Set Up an AWS Glue Data Catalog File Federation Connection (Beta)
Create an AWS Glue Data Catalog connection to pull data into Data 360.
| User Permissions Needed | |
|---|---|
| To create an AWS Glue Data Catalog connection: | System Admin profile or Data 360 Architect permission set |
Requirements:
- Firewall: If your Glue Data Catalog-managed Iceberg data lakehouse is behind a firewall, add these Data 360 IP Addresses to your allowlist before creating a connection. If the network firewall that protects the Glue Data Catalog and the underlying S3 bucket are different, make sure to update both network firewalls. Also, make sure both the Glue Data Catalog and the S3 bucket are publicly accessible.

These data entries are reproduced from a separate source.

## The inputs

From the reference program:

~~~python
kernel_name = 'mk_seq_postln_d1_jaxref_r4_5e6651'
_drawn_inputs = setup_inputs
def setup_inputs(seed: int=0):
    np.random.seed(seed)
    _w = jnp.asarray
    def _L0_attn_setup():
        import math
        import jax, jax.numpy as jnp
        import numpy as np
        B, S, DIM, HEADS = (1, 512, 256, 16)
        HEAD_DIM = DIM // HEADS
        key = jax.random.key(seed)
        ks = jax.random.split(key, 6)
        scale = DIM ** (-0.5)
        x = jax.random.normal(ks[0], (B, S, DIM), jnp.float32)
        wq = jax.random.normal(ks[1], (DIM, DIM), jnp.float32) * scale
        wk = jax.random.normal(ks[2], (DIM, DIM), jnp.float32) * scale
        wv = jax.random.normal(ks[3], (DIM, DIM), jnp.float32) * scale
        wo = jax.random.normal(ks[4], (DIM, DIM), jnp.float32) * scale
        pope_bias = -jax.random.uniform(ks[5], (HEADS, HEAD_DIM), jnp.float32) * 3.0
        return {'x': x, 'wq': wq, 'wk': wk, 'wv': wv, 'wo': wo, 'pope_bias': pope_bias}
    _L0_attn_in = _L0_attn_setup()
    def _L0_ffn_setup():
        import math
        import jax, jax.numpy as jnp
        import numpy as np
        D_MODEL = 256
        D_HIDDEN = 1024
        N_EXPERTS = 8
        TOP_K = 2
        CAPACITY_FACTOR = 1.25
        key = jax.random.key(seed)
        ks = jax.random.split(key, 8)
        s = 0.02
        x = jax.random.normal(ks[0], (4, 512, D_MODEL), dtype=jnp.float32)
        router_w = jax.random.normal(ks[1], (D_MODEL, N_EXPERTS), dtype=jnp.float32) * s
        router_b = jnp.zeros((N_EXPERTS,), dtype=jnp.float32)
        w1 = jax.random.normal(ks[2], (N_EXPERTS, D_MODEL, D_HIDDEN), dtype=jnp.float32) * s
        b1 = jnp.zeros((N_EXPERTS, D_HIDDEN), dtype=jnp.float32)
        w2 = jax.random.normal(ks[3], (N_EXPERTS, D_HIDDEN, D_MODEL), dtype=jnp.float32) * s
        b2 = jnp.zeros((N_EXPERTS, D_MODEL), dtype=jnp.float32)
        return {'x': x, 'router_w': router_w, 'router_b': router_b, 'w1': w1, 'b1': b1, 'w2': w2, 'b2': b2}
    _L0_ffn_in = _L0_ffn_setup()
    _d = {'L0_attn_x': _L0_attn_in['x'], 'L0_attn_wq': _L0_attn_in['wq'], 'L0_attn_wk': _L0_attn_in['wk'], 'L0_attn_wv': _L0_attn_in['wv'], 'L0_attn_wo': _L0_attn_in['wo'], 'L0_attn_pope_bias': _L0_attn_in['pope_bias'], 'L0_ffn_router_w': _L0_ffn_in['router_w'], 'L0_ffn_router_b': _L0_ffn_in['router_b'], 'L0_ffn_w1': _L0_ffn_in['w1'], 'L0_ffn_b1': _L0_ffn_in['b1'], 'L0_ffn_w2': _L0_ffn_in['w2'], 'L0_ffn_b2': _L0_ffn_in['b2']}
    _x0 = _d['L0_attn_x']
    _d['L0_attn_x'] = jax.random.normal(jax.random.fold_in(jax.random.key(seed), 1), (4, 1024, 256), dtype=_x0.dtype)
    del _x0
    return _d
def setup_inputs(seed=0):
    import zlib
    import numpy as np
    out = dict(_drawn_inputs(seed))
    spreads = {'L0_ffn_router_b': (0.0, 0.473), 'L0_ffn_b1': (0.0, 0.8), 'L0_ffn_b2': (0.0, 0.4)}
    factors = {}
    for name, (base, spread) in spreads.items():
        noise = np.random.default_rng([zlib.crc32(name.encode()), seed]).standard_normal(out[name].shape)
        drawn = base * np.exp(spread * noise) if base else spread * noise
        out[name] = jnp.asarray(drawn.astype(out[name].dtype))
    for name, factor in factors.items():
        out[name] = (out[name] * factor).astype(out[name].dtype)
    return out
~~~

Data 360 doesn't support connecting over AWS PrivateLink to either the Glue Data Catalog or the storage bucket.
Set Up the Connector
-
In Data Cloud, click Setup, and select Data Cloud Setup.
-
Under External Integrations, select Other Connectors.
-
Click New.
-
On the Source tab, select AWS Glue Data Catalog and click Next.
-
Enter a name for the connection.
-
In the Authentication Details section, enter the AWS Access Key ID and AWS Secret Access Key for the Identity and Access Management (IAM) user. Make sure that the IAM user has a policy that grants the user read-only access to Glue Data Catalog. Use AWS Lake Formation to configure storage credential vending. This approach is for Glue Data Catalog to vend temporary credentials at run time so that Data 360 can access the underlying storage bucket.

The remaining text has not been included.